Harper also tackles a lot of issues facing not only the African-American gay community, but also other communities at large. The "down low" issue of gay men maintaining a straight facade is, of course, brought up, although one character in the show points out that it doesn't just happen in the Black community.
"I did want to tackle HIV and I wanted to look at it not in the terms of 'Oh, I'm so sorry for this gay Black man who has HIV,' I wanted the audience to actually hear from someone who has survived and is surviving his experience," Harper said. "What I love about the character of Shawn, who has HIV, is that he overhears this shade being thrown and instead of him being shunned by it or feeling awful about, it he stands up to it."
One constant that Harper found throughout all his interviews was a lot of men are still dealing with incidents and insecurities from their childhood and early teen years, which became a sort of theme in the show.
"There's a lot of hurt, angry men in the gay Black community. And instead of getting to the root of what's causing that, which could be something that either has to do with something about themselves or has happened to them, what happens is that they blame the outside and I found that's what I did," Harper said. "I took a whole group and started to generalize them and it wasn't until I was able to say to myself, 'Wait a minute, I'm worthy and I'm good enough,' that I was able to open up a little more and allow people to be who they were."
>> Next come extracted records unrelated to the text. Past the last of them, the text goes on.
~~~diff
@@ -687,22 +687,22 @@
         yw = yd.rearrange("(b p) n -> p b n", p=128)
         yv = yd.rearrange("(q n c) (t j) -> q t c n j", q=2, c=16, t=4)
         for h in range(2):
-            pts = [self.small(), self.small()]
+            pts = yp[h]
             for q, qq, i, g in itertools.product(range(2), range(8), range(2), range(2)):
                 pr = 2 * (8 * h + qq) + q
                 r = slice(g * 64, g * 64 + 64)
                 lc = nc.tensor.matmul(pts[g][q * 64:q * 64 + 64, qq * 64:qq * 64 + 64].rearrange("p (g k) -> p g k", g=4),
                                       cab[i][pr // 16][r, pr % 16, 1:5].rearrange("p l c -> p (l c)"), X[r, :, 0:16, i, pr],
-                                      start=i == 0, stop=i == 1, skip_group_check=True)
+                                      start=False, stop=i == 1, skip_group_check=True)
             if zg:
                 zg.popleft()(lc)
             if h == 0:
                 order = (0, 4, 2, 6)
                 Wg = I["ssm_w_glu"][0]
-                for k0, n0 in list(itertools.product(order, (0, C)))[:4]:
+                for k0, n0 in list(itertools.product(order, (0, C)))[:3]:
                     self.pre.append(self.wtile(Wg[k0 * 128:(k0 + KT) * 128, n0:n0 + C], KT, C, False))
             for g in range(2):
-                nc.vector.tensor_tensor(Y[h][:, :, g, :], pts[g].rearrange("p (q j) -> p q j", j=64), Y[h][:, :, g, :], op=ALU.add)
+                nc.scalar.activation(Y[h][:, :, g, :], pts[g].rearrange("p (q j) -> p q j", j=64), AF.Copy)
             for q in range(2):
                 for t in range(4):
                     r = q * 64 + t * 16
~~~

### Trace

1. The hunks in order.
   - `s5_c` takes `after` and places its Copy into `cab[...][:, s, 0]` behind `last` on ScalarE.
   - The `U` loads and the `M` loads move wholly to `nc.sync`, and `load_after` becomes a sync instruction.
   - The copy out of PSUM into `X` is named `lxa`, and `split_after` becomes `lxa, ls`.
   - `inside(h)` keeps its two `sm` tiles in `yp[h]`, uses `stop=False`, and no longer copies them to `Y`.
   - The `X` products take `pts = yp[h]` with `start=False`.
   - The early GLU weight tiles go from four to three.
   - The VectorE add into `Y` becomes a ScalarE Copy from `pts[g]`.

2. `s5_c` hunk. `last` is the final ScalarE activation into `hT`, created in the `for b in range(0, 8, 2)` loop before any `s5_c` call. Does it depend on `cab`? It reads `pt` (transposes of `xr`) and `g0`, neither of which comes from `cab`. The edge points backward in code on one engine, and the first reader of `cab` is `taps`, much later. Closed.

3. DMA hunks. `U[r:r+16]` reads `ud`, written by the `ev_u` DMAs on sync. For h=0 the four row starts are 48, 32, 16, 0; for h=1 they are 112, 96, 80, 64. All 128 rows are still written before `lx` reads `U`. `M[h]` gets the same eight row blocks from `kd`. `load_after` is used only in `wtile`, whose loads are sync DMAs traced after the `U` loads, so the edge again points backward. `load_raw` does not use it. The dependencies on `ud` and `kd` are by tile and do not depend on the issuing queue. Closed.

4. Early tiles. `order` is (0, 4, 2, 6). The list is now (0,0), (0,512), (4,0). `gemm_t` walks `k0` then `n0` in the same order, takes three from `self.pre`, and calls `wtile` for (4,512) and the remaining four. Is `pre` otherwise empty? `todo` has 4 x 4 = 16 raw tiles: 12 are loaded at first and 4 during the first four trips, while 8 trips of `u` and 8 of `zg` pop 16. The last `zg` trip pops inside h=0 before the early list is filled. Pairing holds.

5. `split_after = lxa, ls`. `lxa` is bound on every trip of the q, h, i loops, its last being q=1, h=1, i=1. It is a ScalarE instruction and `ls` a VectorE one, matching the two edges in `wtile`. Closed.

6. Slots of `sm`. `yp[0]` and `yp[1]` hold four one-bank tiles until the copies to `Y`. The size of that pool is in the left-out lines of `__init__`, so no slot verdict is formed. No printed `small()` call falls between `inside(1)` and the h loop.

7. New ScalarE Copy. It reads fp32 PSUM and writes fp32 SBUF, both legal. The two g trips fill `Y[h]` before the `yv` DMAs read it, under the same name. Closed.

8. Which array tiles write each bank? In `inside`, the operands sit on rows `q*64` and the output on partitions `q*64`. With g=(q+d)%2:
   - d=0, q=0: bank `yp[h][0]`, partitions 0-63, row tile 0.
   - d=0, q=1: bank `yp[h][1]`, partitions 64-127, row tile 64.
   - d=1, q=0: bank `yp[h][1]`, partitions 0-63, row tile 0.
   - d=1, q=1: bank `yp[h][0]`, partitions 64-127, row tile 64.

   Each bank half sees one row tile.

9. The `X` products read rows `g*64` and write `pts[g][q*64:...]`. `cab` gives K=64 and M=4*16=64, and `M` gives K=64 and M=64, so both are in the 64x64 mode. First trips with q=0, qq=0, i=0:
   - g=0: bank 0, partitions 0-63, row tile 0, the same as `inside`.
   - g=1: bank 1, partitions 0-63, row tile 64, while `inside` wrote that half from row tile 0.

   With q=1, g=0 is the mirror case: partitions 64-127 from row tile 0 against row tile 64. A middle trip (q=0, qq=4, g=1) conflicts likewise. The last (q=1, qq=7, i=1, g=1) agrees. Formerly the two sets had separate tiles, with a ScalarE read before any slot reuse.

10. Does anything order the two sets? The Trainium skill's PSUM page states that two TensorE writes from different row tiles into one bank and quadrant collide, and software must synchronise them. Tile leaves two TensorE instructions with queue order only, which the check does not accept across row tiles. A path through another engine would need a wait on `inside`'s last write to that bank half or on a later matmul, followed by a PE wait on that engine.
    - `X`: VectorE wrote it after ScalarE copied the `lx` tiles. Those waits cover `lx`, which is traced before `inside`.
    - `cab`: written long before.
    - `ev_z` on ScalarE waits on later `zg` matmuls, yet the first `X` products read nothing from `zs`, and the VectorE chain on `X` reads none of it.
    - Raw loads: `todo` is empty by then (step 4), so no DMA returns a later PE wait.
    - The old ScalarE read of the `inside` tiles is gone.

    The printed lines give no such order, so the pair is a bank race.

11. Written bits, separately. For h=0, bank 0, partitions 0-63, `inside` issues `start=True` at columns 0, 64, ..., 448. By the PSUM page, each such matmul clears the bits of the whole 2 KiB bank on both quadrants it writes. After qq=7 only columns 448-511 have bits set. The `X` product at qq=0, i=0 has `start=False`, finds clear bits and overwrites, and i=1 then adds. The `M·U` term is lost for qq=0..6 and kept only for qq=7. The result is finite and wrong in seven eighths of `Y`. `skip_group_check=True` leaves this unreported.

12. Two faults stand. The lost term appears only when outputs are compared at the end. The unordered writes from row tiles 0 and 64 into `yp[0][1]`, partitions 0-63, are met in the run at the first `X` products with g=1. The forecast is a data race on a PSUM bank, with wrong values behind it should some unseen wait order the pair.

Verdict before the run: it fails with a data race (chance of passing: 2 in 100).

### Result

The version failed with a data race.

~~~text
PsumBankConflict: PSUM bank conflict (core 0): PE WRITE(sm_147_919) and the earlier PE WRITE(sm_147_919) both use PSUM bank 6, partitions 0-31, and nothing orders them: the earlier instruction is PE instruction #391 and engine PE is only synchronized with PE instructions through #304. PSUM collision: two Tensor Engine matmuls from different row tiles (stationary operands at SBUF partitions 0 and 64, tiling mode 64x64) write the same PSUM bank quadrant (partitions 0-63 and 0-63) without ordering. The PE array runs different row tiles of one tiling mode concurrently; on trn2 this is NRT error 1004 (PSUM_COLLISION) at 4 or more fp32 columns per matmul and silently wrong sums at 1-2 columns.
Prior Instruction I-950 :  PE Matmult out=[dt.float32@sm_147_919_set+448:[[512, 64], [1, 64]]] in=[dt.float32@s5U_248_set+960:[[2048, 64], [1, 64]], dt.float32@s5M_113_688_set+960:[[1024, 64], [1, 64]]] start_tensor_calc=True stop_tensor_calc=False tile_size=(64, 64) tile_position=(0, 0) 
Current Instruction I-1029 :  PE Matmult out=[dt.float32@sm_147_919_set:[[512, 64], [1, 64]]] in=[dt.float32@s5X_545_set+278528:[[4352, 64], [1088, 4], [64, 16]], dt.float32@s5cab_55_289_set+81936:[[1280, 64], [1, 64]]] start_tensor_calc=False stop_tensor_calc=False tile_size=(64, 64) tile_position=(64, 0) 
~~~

Mortar Theatre Company's Seek and Ye Shall Find continues through Saturday, June 8, at the Apollo Theater Studio, 2540 N. Lincoln Ave. Performances are 3 p.m. Saturdays, 7 p.m. Sundays, and 7:30 p.m. Mondays and Wednesdays. Tickets are $15 and $10 for students; call 773-935-6100 or visit www.mortartheatrecompany.org .
Gay plays in the suburbs
One expects to be able to see prominent gay plays in a major metropolitan city like Chicago. But what about in the traditionally conservative Chicago-area suburbs like the ones in DuPage and Kane counties?
It's interesting to note that Batavia-based Albright Theatre in Kane County recently staged a 20th-anniversary production of Jonathan Harvey's British gay teen drama Beautiful Thing (following Pride Films and Plays, which produced its own 20th-anniversary Chicago staging earlier this season). Meanwhile, Village Theatre Guild, in DuPage County's Glen Ellyn, is just about to open its own production of Geoffrey Naufft's 2010 gay spirituality drama Next Fall just as AstonRep Theatre Company is finishing its run of the show at the BoHo Theatre at Heartland Studios.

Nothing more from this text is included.